Başka ülkelerde yıllarca çok iyi işleyen çeşitli sistemler bizde nedense yürümüyor, tökezleniyor.
Mutlakiyeti, meşrutiyeti bir yana bırakın, gelin cumhuriyete...
Türkiye her sistemi denedi.
İlk tanıdığımız,
"Meclis hükümeti" sistemiydi. Bu sistemde
"yasama" ve
"yürütme" yetkileri hukuken ve fiilen Meclis'te toplanmıştı.
"Yasama" yetkisini Meclis bizzat,
"yürütme" yetkisini kendi içinden seçtiği hayet ya da kurul eliyle yerine getiriyordu. Ülke tümüyle Meclis tarafından yönetiliyordu.
Türkiye'deki 1921 Anayasası ile
"Meclis hükümeti" sistemi saf şekliyle uygulamaya konulmuştu.
29 Ekim 1923'ten sonra Türk Anayasa Hukuku, aşama aşama
"Meclis hükümeti" sisteminden
"parlamenter rejim"e doğru geçiş yönünde gelişmişti. 1924 Anayasası ile Türkiye'de kurulan temsili rejim, parlamenter ve Meclis hükümeti sistemlerinin karışımından oluşan,
"karma" bir rejimdi.
* * *
1961 Anayasası ise parlamenter rejime doğru gelişmede bir adım daha atarak
"klasik parlamenter rejim"e yaklaşmıştı.
1982 Anayasası'nda da
"parlamenter rejime doğru gelişme sürdü.
Ancak, cumhurbaşkanının yetkilerinin, 1982 Anayasası'nda 1961'dekine göre bir hayli arttığı görüldü.

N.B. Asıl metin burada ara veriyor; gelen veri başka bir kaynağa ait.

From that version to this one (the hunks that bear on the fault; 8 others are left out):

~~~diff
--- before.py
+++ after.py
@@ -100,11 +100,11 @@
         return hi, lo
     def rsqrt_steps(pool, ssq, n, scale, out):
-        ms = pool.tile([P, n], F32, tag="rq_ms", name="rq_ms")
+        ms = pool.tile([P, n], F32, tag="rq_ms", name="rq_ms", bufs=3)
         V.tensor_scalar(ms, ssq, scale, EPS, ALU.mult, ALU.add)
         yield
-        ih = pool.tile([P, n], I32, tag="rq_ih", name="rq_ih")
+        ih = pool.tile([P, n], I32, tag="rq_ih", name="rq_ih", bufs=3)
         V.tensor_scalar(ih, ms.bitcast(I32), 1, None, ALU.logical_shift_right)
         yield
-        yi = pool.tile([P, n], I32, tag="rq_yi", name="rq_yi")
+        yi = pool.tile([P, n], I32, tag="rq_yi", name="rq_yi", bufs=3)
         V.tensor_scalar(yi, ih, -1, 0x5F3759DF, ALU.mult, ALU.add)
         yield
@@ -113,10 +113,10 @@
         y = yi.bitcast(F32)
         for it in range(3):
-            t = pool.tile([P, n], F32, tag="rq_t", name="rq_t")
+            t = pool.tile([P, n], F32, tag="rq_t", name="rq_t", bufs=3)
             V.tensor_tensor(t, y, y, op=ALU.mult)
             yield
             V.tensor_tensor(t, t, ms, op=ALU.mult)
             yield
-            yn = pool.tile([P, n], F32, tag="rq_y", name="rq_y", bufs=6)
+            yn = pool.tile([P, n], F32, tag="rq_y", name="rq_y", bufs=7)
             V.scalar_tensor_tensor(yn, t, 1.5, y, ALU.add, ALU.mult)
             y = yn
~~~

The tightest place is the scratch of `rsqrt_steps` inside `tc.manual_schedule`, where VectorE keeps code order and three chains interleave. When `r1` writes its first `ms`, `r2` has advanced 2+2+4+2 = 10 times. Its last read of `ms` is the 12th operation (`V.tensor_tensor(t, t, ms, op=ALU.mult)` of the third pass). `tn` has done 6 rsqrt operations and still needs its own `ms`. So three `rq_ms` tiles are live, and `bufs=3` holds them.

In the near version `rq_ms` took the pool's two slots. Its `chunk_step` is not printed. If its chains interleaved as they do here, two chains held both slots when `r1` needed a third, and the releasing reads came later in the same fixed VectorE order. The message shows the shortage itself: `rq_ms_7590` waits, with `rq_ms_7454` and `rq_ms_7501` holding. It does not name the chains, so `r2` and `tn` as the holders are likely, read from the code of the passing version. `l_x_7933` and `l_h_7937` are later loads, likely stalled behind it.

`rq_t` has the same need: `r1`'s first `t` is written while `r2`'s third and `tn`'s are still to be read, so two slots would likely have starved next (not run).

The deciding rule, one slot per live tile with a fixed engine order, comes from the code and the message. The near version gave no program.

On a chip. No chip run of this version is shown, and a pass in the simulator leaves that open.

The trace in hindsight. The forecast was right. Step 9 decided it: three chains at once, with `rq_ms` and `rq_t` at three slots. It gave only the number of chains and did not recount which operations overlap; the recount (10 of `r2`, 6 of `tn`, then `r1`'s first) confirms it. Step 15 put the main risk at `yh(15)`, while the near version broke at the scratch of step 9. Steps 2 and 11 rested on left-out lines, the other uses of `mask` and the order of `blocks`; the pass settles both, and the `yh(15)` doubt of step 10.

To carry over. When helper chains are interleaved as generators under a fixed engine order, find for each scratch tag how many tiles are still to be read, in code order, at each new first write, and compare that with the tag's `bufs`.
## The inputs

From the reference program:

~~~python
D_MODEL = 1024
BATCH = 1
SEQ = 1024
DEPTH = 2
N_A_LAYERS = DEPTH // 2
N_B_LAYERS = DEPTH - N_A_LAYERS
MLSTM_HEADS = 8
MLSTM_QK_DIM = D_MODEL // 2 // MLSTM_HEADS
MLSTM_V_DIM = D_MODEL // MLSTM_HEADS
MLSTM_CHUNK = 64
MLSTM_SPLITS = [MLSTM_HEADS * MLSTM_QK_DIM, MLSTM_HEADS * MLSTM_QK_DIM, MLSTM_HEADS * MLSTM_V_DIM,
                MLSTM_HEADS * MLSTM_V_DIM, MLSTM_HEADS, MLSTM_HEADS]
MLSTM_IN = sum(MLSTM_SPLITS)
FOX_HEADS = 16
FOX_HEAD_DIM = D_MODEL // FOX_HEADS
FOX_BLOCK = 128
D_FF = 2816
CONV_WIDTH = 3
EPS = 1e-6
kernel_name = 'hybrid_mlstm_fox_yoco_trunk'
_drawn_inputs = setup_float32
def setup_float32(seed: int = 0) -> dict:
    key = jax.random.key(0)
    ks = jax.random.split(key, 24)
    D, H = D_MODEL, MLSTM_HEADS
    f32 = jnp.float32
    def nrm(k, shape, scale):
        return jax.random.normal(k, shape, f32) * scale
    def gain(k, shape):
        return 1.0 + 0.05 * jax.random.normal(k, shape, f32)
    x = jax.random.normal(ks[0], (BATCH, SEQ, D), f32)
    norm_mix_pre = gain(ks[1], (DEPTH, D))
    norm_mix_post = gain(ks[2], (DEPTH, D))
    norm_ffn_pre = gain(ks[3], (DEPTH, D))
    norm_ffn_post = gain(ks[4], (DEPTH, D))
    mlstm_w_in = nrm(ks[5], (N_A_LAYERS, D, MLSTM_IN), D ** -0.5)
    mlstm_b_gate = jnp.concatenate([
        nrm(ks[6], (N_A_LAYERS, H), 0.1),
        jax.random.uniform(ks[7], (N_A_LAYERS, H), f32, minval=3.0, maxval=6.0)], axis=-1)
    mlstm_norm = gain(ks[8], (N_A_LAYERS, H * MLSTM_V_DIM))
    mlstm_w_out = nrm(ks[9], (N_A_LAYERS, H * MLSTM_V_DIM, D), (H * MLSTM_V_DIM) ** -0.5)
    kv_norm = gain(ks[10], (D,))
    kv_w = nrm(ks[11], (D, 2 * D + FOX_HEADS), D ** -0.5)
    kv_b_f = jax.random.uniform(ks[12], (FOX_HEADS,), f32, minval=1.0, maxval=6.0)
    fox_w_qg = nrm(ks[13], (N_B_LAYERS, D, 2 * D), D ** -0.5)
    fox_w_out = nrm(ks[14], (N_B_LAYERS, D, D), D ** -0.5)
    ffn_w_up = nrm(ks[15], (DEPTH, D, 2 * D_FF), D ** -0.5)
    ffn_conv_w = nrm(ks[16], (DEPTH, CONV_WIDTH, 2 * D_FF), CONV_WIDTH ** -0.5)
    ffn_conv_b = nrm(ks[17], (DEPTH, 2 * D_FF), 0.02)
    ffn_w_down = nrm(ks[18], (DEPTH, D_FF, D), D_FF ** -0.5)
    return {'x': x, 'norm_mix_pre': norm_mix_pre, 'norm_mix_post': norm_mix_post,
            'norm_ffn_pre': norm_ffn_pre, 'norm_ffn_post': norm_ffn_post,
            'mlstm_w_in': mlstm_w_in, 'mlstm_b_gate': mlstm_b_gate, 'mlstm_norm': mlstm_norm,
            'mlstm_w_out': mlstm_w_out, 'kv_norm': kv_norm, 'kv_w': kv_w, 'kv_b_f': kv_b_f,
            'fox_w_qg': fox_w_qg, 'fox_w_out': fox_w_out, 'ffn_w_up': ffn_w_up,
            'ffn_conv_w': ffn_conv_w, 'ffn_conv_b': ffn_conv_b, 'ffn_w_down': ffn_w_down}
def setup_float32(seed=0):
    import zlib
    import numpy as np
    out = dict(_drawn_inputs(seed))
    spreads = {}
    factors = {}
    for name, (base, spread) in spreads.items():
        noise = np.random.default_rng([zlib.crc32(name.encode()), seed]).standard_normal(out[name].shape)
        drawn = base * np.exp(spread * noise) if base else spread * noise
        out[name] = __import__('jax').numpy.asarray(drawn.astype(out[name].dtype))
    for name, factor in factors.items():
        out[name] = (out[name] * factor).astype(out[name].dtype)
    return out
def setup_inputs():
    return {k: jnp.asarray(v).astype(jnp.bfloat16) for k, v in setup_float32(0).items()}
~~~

Anayasa'nın 101. maddesinde sayılan bu yetkilerin cumhurbaşkanı tarafından tek başına kullanılacağı göz önünde tutulduğunda bunun
"klasik parlamenter rejim"deki cumhurbaşkanlığı seçim ve tarafsızlığı statüsü ile bağdaşmadığı, daha çok
"yarı başkanlık sistemi"ndeki cumhurbaşkanlığı yetkilerini andırdığı söylenebilir. Özal da daima bu noktanın üzerinde durmuştu.
* * *
CUMHURBAŞKANI Demirel'in ortaya attığı
"cumhurbaşkanını halk seçsin" önerisi tartışılırken
"yarı başkanlık" öncelikle düşünülmeli.
Cumhurbaşkanı dün bir gazetemizdeki sohbetinde,
"Korkmayın cumhurbaşkanını halkın seçmesi rejimi değiştirmez" diyordu.
Korkmamak tamam, ama halkın seçeceği o cumhurbaşkanına tanınacak veya tanınmayacak yetkiler tabii ki rejimin de adını tayin eder.
Cumhurbaşkanına yetkiler tanınmayacaksa zaten halk seçsin demenin anlamı yok. Ama halk seçsin, yetkileri de artsın, örneğin; cumhurbaşkanı Meclis'i feshedebilsin, Bakanlar Kurulu ona karşı da sorumlu olsun gibi yetkilerle donatılmak isteniyorsa o zaman sistem parlamenter olmaktan çıkacak, yarı başkanlık sistemi olacaktır ki; işte bu değişiklik demektir. Bu nedenlerle de Sayın Cumhurbaşkanı sistem arayışını uzmanların, parti temsilcilerinin katılacağı bir danışma masasına getirmeli.
Getirmeli ki, Türkiye için hayati önem taşıyan bu konular kalıcı bir şekil alsın. Doğru, yanlış anlaşılsın. Birleşilebilecek asgari müşterekler saptansın. Herkesin neyi tarif ettiği, neyi amaçladığı açık seçik ortaya çıksın.
Cumhurbaşkanı da devamlı konuşan, ama yalnız konuşan, sözleri çeşitli yönlere, anlamlara çekilen, ama sonuca varamayan bir önemli kişi olarak kalmasın.
* * *
TÜRKİYE'de konular değişmiyor.
Sorunlar çözümlenip yeni konulara sıra gelmediğinden Türkiye bir fasit daire içinde dönüp duruyor. Tabii konularla ilgili yazılar da.
Sistem tartışması da öyle ve o nedenle görüşleri tekrarlama lüzumu doğuyor.